The Japanese may have reason to invest in new methods of steel making.

Listen to this story. Enjoy more audio and podcasts on iOS or Android.
Steelmakers around the world hope to decarbonise by changing the way they pluck oxygen from iron-oxide ores. This is done using either carbon monoxide (CO) derived indirectly from coke in a blast furnace, or by “direct reduction” with syngas, a mixture of CO and hydrogen.

Both create carbon dioxide, a greenhouse gas. As a consequence, steelmaking is reckoned responsible for about 9% of man-made greenhouse-gas emissions. A widespread aspiration is thus to introduce direct reduction by hydrogen alone. The only by-product of such a reaction would be water (or rather, steam).

Clever. But, thinks Tadeu Carneiro, not clever enough. Mr Carneiro runs Boston Metal, a firm based not in Boston, but rather in Woburn, 17km to the north-west. Employing the insights of Donald Sadoway of the Massachusetts Institute of Technology, Boston Metal has created a way of separating iron from its ore by electrolysis. Instead of releasing CO2 or steam, its approach produces pure oxygen—which is not merely harmless, but actually valuable.

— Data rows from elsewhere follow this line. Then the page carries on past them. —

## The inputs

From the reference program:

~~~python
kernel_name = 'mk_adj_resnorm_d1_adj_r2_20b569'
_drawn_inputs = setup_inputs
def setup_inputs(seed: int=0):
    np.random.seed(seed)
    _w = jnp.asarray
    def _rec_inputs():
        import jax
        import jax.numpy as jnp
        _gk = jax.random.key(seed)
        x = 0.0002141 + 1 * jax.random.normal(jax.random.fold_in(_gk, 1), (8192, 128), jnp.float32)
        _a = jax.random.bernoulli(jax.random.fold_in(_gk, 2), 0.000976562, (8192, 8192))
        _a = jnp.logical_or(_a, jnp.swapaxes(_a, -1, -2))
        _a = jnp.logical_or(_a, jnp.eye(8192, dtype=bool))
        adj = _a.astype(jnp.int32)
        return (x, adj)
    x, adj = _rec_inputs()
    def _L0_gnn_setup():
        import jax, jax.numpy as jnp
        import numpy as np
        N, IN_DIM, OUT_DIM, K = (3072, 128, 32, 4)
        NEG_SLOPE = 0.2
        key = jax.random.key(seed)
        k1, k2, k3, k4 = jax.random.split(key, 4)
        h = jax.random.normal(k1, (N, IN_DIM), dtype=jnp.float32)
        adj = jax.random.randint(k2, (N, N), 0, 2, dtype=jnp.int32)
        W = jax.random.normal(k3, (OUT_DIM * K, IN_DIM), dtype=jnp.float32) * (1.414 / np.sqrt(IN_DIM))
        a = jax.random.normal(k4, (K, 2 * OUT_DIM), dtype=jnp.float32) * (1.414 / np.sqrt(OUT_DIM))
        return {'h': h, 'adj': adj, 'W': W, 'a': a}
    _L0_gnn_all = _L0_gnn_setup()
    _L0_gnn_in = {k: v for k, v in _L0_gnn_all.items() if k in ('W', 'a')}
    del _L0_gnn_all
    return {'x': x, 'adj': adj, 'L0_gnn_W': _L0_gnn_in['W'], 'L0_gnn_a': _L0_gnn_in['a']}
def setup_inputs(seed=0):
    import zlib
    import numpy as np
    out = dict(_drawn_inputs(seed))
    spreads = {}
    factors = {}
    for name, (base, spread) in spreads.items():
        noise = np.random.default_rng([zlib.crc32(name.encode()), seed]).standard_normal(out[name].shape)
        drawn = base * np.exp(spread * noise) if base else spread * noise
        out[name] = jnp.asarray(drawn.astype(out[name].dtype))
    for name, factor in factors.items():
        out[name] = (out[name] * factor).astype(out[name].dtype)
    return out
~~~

Electrolytic separation of metals from their oxides is not new. Aluminium is made this way. But the process uses carbon electrodes, and the oxygen liberated at the anode reacts with this carbon to generate CO2. Boston Metal employs, instead, anodes made of chromium, iron and a secret mix of other metals in an alloy that does not react with oxygen. The other electrode, the cathode, is the liquid metal itself.